I find that a lot of people email me saying, “Oh, you have a dream job. You get paid to write music. I want to do that to. I don’t want to work. I just want to write music all day “. What they mean by that isn’t, “I want to get paid to write music “. They’re really saying “I don’t want to work “. This is really a job that you have to work at. Ask anyone who’s involved in any kind of creative profession; they work way more at their profession than they would at a day job. The hours I put in at the studio are way beyond what I would have at a nine-to-five job. These can be eighteen-hour work days, where you sleep under the desk to get things done. If you can accept that, then you can combine fun and work quite easily.

What have been some of the negative things you’ve experienced that made you feel like your music work was a full-time job?

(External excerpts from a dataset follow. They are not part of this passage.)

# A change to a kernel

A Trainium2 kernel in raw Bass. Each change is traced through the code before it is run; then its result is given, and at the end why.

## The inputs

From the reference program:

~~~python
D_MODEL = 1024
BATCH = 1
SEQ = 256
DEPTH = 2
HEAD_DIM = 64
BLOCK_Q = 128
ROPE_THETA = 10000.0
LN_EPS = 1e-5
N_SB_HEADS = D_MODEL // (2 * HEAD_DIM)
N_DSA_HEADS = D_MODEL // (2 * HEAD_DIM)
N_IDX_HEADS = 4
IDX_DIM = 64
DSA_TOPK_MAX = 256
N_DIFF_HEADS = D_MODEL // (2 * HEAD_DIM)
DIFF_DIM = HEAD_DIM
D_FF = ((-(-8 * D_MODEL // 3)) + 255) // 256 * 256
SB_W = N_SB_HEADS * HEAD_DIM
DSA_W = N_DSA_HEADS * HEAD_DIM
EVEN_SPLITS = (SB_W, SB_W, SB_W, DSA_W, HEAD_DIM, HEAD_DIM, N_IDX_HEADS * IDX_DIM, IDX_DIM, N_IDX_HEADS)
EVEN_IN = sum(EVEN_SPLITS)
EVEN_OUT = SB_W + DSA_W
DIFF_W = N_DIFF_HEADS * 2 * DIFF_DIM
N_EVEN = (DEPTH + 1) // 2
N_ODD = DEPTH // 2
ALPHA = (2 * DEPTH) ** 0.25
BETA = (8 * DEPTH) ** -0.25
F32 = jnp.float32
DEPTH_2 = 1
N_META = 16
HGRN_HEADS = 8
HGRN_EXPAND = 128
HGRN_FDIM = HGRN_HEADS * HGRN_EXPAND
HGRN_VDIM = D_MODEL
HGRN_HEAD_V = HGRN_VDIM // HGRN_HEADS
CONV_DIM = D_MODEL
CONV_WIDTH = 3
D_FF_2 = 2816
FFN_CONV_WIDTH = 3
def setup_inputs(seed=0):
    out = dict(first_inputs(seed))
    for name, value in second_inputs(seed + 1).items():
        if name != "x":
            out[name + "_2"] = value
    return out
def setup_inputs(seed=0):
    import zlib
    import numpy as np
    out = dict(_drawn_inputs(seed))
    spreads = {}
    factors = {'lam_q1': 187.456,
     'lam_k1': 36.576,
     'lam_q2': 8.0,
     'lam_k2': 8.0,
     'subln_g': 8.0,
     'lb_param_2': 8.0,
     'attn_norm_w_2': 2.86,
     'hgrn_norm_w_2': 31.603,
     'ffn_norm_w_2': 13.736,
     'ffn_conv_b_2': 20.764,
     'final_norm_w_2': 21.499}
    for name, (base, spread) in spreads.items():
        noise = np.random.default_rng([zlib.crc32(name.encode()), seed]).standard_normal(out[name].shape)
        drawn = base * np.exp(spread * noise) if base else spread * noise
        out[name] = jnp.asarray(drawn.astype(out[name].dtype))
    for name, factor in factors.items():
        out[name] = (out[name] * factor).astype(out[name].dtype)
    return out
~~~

I’m sure it’s nothing compared what others would face in their day jobs. I certainly don’t have to drive for an hour to an office and get shouted at by my boss that I don’t like, and then drive home for another hour to get screamed at by someone else. I don’t face that. But some negatives might be that I spend 24 hours working on some music, which gets rejected, and then I spend another 24 hours work on it, and it gets rejected again, so it’s another 24 hours of work. So now I’ve been awake for three days and things don’t make sense anymore, and all your MIDI notes start to look like ants across the screen. That happens with pretty much every game (laughs).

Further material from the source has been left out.